Posted by Bala Iyer on Fri, Apr 23, 2010 @ 05:03 AM

I am now doing my rounds of the major IT services companies in India. Based on my conversation with Ananth Krishnan CTO of TCS, I can see three major trends in services.

Native Social web applications: As executives within companies look at applications from Google, FaceBook and Twitter, they wonder why enterprise applications aren't similar from an user experience perspective. IT services companies are gearing up to do the same with applications they are building. User engagement, notification, aggregation from multiple sources, ease of combination. blurring of boundaries between user and developer will all be considered for each application.
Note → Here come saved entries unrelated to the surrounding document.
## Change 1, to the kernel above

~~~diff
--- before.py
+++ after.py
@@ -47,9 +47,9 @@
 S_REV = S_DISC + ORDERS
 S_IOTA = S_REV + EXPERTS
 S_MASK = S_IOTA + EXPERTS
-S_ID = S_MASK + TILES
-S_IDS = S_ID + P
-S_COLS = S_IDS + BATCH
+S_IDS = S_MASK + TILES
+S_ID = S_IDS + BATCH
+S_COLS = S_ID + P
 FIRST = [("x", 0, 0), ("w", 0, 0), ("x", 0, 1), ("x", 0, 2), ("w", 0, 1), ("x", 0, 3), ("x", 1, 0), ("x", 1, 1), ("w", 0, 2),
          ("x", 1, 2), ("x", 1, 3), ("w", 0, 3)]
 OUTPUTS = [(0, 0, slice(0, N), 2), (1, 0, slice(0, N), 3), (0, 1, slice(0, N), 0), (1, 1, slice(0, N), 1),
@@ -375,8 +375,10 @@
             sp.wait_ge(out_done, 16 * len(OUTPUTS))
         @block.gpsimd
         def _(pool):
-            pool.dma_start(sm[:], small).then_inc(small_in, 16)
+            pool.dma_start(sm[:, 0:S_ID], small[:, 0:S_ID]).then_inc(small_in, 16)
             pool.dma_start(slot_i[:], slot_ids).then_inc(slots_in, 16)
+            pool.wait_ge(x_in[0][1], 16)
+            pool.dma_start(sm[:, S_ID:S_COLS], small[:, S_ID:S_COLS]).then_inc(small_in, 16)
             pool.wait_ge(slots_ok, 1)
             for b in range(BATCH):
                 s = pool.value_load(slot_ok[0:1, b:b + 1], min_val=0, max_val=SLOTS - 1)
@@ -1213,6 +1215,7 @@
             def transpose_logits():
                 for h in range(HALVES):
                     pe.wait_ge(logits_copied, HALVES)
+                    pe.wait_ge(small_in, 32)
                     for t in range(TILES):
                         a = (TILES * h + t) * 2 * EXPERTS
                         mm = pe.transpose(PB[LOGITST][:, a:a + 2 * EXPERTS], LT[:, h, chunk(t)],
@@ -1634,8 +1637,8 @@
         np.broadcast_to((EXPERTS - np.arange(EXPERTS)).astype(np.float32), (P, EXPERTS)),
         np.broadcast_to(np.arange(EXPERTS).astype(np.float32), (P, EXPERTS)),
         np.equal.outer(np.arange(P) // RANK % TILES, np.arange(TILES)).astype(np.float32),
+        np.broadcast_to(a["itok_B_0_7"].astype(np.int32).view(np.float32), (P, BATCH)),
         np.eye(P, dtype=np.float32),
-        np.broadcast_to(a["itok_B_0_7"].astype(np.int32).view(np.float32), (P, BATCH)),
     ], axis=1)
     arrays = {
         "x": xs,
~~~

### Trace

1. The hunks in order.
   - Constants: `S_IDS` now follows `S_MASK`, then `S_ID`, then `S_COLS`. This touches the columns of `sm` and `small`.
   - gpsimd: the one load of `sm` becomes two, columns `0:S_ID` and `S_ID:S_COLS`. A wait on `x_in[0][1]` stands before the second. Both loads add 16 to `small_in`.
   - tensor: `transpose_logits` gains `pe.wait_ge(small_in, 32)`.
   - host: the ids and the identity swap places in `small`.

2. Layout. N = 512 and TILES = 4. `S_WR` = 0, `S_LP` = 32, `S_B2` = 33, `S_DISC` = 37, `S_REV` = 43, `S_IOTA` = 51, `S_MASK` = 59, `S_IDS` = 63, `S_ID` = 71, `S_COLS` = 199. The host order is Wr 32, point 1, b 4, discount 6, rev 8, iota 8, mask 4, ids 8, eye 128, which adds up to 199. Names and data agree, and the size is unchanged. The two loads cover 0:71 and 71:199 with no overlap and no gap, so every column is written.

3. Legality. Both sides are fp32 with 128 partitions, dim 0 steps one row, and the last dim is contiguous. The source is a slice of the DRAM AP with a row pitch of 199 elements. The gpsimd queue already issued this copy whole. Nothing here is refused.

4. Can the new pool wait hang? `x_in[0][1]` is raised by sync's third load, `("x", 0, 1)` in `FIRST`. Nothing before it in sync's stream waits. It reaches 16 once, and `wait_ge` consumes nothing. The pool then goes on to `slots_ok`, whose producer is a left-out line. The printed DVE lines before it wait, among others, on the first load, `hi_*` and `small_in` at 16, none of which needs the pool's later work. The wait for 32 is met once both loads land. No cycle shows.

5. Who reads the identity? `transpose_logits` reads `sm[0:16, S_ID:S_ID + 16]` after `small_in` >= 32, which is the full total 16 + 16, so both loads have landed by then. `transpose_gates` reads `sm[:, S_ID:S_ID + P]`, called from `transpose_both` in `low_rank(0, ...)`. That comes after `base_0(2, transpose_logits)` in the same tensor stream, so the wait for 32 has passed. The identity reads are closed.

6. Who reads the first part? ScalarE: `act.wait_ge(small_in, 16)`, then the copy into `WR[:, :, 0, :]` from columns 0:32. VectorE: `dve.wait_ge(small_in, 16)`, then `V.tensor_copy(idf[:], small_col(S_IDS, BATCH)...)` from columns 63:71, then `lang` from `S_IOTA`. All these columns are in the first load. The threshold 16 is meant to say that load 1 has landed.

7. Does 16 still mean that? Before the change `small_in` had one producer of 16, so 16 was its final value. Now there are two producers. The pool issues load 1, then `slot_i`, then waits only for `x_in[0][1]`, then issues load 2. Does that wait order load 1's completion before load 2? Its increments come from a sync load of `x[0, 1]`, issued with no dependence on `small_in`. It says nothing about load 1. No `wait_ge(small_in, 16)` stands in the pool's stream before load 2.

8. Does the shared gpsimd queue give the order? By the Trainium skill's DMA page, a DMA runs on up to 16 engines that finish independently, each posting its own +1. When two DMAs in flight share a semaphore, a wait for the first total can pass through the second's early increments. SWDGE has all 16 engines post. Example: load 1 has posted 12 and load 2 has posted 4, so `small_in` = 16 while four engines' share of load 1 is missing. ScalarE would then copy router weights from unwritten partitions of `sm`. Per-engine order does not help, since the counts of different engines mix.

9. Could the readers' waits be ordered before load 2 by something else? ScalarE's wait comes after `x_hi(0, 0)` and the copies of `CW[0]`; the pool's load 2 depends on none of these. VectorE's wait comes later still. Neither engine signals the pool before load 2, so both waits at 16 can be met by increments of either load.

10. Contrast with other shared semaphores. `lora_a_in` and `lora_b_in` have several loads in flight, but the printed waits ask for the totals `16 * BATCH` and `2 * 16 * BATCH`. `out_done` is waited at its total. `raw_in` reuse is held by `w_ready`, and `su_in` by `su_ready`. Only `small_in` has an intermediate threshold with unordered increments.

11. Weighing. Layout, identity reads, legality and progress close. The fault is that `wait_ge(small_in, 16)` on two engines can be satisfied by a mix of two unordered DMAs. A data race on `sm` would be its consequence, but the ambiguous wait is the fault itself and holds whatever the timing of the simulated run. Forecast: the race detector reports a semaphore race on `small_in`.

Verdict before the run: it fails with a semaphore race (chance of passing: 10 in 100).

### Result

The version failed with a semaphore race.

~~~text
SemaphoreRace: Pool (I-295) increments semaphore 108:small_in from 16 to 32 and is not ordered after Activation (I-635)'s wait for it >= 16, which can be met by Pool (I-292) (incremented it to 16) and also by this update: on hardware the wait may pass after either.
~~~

The total quality of experience has to be a driver in making these decisions.

Whole process clouds: While services companies have been providing infrastructure, application and processes as a service, they will now give the customer the option to get the entire process as a service, with the pay as you go model built in. Specialized community clouds could emerge for domain like finance, healthcare, and manufacturing Data portability will be a base requirement with these clouds. This may result in brand dilution for the hardware, software and service providers while enhancing the brand of companies like TCS. Get ready for the TCS inside future.

Total customer analytics: Current expectation with business analytics is that companies are able to easily derive value from all the data they collect about their customers. The new expectation is deriving value from all the data that exist about customers. If a customer engages a company in a dialogue, that company could augment information that they currently have with what exists on may of the social sites. For example, if a new customer utilizes the service of a company the company should be able to assess the potential value of the customer and act accordingly. If the customer uses Tripit often, the system should be able to infer that he/she is a frequent flier and bestow them that status.